Равнодушный к государственным делам царь ограничился телеграммой командующему гарнизоном, тоже охваченному странной нерешительностью, генералу Хабалову: «Повелеваю завтра же прекратить беспорядки». А сам занялся с его точки зрения более важными делами: трехчасовая(!) прогулка на автомобиле и просмотр кинофильма. Николай II не внял пророческому предупреждению, письму убитого в декабре 1916 года Григория Распутина: «Я предчувствую, что еще до первого января я уйду из жизни… если меня убьют нанятые убийцы, русские крестьяне, мои братья, то тебе, русский царь, некого опасаться. Оставайся на своем троне и царствуй. Если же меня убьют бояре и дворяне… двадцать пять лет они не смогут отмыть свои руки. Они оставят Россию. Братья восстанут против братьев и будут убивать друг друга… Знай: если убийство совершили твои родственники, то ни один из твоей семьи, то есть детей и родных, не проживет дольше двух лет. Их убьет русский народ. Меня убьют.
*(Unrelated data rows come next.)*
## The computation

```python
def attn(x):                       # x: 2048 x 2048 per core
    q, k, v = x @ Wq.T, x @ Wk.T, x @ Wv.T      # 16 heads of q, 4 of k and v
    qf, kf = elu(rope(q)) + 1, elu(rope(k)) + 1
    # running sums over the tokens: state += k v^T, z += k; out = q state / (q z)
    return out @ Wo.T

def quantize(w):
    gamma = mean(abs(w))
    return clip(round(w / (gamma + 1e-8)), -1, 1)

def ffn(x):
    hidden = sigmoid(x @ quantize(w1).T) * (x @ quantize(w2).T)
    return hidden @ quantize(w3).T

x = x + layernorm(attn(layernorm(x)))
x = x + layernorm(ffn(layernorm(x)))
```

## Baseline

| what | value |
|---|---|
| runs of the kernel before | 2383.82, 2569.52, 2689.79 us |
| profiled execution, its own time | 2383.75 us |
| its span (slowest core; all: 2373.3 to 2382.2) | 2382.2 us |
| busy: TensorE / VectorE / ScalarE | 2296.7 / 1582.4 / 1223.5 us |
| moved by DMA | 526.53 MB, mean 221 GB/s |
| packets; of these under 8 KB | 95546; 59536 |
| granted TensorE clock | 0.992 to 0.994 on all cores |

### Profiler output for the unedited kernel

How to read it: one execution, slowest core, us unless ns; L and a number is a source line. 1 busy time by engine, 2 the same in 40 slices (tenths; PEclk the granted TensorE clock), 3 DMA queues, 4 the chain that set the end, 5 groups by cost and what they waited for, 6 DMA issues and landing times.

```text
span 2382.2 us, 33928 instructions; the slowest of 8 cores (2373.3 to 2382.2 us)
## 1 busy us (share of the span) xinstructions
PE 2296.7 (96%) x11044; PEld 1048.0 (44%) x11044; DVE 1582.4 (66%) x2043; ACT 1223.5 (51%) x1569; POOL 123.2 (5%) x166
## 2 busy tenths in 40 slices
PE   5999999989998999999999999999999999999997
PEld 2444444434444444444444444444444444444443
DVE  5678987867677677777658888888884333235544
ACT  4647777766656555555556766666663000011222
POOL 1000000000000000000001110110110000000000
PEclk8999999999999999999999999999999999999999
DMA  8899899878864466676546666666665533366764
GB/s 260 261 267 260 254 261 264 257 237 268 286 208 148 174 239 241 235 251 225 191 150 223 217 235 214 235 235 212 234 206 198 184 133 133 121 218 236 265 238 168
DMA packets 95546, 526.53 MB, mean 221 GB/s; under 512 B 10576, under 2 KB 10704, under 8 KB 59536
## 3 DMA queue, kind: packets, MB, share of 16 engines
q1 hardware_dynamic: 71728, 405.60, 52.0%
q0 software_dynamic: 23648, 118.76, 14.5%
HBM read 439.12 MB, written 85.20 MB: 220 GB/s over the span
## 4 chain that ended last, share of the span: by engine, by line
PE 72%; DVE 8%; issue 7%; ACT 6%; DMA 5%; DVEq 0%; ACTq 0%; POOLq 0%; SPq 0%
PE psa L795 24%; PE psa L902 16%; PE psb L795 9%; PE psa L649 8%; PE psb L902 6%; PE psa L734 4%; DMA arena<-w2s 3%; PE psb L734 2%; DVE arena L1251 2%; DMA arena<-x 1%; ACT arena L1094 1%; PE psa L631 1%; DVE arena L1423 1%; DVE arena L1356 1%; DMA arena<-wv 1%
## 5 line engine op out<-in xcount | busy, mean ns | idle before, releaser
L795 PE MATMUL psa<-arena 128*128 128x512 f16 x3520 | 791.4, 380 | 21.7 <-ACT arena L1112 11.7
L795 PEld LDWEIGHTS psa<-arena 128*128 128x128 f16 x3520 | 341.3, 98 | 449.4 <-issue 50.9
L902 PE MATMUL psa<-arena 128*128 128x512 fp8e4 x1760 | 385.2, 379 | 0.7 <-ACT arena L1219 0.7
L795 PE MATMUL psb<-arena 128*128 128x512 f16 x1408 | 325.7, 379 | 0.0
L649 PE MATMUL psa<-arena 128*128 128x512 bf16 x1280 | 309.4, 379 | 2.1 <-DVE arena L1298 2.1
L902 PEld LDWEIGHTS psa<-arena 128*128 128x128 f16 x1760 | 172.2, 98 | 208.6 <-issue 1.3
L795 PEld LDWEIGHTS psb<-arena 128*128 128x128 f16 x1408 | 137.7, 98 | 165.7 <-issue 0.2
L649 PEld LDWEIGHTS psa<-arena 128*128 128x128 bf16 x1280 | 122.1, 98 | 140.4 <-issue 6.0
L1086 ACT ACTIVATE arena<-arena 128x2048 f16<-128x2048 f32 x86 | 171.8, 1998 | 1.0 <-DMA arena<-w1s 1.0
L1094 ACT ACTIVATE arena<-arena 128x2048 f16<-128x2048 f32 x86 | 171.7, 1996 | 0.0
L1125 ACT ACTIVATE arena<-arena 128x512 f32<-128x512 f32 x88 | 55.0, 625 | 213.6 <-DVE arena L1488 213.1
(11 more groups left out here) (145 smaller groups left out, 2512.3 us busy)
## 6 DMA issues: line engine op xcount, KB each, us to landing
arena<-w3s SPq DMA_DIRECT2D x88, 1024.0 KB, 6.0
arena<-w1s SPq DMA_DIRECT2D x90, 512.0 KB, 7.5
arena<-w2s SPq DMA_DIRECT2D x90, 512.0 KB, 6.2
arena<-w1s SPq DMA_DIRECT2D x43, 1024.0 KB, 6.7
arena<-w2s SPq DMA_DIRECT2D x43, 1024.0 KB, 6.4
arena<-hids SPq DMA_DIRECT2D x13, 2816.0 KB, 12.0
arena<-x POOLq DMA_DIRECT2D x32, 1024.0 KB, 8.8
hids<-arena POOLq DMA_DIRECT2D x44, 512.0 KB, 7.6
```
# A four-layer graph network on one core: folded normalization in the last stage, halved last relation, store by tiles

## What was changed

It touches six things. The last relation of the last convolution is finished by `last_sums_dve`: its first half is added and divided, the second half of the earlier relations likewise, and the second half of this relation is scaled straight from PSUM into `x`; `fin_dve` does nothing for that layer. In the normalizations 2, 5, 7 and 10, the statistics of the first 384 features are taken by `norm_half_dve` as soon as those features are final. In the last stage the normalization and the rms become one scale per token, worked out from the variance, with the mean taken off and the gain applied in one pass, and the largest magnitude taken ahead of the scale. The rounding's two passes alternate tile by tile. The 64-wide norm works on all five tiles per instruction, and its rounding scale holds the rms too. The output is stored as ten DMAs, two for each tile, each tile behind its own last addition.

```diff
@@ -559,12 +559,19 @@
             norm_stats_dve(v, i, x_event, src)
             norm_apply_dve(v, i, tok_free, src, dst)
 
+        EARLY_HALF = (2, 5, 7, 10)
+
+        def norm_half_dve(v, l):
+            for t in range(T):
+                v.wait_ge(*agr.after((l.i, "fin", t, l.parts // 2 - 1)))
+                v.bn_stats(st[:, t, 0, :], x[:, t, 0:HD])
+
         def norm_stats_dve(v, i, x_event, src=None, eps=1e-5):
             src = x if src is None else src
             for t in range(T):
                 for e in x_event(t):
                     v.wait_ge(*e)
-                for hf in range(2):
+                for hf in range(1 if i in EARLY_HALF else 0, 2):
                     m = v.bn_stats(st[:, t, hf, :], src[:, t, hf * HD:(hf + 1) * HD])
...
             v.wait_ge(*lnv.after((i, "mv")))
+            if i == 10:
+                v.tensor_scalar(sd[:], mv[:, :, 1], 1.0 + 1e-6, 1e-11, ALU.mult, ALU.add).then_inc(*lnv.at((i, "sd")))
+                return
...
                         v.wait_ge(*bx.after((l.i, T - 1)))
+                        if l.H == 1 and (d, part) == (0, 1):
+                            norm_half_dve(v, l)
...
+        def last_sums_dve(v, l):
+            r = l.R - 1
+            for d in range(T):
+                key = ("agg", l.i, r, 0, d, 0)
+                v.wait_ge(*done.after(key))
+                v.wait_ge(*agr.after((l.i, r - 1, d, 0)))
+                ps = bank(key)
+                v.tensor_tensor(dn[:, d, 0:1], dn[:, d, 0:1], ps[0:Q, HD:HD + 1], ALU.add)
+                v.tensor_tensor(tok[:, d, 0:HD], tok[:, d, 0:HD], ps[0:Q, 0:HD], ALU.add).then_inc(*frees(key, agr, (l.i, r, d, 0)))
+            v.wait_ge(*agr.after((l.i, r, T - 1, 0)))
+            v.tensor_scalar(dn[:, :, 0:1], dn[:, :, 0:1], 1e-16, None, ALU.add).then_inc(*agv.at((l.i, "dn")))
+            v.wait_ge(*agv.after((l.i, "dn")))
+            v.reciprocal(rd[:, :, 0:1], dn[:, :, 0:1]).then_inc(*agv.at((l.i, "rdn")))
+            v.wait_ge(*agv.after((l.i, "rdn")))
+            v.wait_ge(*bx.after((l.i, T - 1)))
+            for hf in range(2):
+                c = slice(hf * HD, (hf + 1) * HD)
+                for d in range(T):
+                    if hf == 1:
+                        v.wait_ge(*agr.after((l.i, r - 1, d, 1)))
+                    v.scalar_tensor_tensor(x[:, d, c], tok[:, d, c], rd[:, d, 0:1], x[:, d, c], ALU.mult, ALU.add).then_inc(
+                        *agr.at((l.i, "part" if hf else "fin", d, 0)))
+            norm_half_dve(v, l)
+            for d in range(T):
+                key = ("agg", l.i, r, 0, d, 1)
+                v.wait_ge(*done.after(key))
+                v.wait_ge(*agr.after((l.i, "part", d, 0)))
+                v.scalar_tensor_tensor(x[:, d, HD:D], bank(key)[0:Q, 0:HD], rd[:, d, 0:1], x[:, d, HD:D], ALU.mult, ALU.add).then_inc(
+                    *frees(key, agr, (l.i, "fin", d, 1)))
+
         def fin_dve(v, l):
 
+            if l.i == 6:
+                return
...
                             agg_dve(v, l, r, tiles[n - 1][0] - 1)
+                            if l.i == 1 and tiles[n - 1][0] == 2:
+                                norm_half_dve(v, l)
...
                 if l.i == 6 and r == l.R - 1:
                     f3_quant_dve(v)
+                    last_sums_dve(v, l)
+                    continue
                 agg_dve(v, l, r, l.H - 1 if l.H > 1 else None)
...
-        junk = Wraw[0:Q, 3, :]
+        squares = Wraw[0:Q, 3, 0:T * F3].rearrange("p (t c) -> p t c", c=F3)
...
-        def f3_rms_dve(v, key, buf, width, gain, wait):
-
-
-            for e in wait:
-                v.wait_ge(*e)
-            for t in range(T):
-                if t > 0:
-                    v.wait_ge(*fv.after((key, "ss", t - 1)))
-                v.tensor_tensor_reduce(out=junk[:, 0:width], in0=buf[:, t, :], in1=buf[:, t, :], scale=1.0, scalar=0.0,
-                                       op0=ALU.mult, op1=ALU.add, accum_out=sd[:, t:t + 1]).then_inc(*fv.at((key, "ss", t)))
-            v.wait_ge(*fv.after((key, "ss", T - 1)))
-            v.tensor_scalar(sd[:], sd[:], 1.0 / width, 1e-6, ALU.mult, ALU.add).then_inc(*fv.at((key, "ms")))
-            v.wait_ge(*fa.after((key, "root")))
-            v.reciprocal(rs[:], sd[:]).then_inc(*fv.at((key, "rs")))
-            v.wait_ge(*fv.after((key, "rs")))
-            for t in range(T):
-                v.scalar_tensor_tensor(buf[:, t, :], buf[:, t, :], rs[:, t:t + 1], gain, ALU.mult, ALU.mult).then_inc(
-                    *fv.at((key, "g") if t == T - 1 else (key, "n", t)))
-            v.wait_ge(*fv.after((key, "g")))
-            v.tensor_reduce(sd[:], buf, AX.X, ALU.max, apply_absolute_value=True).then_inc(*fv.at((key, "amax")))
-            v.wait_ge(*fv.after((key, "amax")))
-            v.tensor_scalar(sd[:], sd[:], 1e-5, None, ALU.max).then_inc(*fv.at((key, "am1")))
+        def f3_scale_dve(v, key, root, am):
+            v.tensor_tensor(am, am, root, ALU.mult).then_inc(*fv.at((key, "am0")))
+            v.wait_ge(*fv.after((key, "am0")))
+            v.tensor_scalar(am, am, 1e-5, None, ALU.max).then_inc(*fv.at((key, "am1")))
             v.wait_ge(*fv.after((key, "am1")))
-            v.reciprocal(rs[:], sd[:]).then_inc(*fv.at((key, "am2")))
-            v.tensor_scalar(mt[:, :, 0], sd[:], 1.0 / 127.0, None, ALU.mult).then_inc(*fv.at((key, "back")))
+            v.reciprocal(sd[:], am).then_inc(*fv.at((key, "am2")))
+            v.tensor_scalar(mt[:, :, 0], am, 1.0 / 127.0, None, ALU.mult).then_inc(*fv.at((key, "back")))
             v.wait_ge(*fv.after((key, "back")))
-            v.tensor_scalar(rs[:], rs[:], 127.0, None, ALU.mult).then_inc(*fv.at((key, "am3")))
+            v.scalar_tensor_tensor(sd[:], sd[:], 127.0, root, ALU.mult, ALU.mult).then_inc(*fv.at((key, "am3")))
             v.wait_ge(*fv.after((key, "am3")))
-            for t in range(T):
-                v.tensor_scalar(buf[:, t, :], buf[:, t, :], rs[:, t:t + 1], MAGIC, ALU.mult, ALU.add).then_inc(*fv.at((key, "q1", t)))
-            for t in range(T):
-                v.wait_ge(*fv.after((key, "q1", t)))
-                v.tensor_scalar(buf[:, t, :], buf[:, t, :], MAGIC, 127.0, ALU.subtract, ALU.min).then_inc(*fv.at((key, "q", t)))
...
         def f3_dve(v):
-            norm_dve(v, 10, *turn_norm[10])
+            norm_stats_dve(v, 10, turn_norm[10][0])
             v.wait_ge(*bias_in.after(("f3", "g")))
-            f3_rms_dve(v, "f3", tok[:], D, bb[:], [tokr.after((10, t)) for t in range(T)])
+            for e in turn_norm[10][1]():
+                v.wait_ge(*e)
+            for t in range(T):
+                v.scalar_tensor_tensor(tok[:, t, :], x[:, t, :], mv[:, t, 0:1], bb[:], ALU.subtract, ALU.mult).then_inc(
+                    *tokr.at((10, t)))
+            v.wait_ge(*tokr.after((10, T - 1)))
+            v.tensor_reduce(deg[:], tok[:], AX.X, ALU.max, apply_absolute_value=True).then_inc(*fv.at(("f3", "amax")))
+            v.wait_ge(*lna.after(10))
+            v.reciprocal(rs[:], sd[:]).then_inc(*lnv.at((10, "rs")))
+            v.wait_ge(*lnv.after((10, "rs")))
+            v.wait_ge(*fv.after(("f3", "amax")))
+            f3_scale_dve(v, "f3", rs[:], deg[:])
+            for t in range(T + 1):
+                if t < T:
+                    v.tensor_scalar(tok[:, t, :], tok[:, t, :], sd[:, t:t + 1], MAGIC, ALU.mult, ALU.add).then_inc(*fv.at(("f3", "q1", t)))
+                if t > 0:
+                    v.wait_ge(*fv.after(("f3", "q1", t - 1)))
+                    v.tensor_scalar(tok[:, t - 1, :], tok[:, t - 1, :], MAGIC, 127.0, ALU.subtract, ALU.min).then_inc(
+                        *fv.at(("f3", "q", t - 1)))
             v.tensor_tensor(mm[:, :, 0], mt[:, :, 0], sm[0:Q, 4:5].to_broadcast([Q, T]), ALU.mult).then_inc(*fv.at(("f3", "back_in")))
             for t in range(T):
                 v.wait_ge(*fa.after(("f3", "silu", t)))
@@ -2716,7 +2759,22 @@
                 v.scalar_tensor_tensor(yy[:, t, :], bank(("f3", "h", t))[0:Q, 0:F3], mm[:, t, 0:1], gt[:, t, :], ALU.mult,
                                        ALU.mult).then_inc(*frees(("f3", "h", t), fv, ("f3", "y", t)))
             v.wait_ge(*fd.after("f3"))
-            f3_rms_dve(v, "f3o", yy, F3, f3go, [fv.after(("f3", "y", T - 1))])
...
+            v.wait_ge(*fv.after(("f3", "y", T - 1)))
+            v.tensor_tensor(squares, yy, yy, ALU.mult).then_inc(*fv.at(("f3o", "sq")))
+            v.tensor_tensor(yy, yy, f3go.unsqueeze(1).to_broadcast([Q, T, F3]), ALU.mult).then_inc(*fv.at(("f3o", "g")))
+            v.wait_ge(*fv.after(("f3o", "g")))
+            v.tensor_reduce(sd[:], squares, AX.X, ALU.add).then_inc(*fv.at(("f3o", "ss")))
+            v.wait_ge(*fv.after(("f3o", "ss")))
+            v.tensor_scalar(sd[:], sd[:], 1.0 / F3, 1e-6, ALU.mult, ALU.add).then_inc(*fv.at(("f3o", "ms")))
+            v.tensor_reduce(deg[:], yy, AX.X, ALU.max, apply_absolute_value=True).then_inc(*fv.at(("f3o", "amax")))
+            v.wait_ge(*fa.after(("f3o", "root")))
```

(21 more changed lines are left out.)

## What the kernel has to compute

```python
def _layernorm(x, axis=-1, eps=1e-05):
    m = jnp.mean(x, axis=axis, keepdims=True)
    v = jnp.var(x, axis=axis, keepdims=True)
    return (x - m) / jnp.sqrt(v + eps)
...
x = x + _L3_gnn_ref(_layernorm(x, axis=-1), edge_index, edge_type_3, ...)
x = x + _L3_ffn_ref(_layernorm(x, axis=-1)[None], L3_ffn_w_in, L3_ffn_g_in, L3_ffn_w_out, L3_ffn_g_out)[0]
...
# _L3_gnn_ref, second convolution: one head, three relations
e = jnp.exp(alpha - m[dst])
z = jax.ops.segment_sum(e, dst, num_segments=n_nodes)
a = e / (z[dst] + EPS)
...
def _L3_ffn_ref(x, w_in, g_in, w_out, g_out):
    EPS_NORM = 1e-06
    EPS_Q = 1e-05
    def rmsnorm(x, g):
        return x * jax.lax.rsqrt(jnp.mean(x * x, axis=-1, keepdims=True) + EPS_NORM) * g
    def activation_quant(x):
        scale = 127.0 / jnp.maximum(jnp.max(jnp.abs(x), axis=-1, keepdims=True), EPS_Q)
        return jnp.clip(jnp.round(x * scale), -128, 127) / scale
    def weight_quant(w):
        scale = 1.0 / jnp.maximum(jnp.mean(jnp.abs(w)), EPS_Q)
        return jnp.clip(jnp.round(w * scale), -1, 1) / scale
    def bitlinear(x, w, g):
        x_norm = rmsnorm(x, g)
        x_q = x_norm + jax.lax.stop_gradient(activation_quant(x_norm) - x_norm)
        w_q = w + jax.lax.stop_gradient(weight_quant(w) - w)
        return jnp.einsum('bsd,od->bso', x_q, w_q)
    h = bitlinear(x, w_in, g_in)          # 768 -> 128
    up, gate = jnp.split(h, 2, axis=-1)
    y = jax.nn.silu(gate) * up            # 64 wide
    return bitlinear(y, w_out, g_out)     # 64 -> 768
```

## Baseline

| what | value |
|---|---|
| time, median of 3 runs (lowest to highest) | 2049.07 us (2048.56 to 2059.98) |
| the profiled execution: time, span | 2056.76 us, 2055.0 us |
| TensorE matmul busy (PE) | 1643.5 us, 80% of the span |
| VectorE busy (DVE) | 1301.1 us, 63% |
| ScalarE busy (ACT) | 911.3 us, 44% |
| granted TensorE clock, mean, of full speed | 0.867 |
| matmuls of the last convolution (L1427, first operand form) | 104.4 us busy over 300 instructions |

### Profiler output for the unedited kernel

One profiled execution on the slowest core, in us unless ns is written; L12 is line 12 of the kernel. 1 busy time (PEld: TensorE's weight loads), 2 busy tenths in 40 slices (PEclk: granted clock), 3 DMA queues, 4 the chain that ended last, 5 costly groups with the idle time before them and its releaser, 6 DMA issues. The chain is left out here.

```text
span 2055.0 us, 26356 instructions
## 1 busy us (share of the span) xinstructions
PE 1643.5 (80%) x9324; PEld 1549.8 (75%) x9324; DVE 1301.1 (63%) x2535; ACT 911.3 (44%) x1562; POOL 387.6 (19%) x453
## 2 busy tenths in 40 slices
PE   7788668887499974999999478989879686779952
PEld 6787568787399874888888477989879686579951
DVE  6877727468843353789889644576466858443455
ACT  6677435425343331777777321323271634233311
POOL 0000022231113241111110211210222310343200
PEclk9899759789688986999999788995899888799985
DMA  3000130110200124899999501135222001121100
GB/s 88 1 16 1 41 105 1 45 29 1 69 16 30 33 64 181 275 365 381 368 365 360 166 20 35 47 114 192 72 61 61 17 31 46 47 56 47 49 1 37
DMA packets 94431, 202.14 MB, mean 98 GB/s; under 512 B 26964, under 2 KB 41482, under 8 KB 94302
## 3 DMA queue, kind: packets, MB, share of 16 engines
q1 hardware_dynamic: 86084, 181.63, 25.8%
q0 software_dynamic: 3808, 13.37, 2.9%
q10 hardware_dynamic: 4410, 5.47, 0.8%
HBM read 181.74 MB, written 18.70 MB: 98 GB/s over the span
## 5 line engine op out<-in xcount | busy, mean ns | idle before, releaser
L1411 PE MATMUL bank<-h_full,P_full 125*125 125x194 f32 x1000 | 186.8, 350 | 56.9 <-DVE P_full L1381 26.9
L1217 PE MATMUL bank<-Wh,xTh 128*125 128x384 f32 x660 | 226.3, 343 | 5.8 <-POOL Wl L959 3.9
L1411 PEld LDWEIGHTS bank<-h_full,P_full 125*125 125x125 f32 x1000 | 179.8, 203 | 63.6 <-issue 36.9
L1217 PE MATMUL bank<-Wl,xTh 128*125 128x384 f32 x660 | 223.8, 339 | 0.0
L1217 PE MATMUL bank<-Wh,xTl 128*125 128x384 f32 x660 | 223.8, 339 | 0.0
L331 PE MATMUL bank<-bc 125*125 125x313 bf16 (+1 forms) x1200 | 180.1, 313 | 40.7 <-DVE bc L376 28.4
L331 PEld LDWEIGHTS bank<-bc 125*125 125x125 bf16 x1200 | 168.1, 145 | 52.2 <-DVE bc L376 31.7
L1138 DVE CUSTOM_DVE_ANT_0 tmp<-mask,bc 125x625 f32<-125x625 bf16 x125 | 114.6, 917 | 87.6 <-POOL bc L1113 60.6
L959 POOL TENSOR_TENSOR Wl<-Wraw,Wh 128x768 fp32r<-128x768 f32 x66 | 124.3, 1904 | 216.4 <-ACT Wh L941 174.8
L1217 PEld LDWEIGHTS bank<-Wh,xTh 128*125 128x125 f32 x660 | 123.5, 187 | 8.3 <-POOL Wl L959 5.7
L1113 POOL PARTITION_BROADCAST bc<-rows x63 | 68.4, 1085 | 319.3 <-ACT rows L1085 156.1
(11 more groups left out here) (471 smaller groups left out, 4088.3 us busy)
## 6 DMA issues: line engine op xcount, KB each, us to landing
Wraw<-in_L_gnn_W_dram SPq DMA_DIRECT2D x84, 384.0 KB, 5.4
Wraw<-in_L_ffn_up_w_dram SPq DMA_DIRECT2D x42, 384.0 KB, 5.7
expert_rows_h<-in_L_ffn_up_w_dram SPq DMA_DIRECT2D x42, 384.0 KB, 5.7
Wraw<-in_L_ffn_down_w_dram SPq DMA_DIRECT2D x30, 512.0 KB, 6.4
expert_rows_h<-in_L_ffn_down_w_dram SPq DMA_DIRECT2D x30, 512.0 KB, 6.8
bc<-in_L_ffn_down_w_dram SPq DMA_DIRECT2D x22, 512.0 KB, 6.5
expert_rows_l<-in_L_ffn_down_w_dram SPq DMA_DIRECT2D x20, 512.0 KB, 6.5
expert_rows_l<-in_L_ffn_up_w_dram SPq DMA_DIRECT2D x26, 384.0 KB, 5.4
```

Я уже не в живых».

Убийца Распутина, князь Феликс Юсупов, женатый на племяннице Николая II, великой княжне Ирине Александровне, действительно приходился родственником царю.

Февраль 1917. 26-е

26 февраля ситуация усугубилась. Депутат Государственной думы Родзянко вспоминал: «На улицах беспорядочная стрельба… Части войск стреляют друг в друга». Подчас стрелявшие не могли внятно объяснить причину, по которой они открывали стрельбу. Солдаты стреляли также и в демонстрантов. К вечеру стрельба прекратилась, и до полуночи было относительно спокойно. Но даже и тогда, до 27 февраля, немногочисленные «революционеры» постоянно беспокоились, как бы запал бунта не погас сам собой. Что же произошло дальше? 27 февраля взбунтовались отдельные батальоны Волынского, Павловского, Литовского и Преображенского полков. Добыли в оружейном Арсенале 40000 винтовок и раздали их. Громили государственные учреждения, взламывали магазины, грабили рестораны и просто квартиры состоятельных граждан. Группы подростков в центре города демонстративно крушили витрины и дорогих магазинов, и обычных торговых лавок. Трамваи останавливали, у вагоновожатых отбирали ключи и принимались бить стекла в вагонах, потом вагоны опрокидывали. Грабили и хлебные лавки, просто-напросто разбрасывая по улице булки, громили винные магазины и аптеки, добытое спиртное тут же выпивали. Толпа громила тюрьмы, освобождая не только политических, но и уголовных заключенных. Зачем? Наверное, чтобы реализовать столь популярный в народе сказочный принцип «воли для всех» здесь и сейчас.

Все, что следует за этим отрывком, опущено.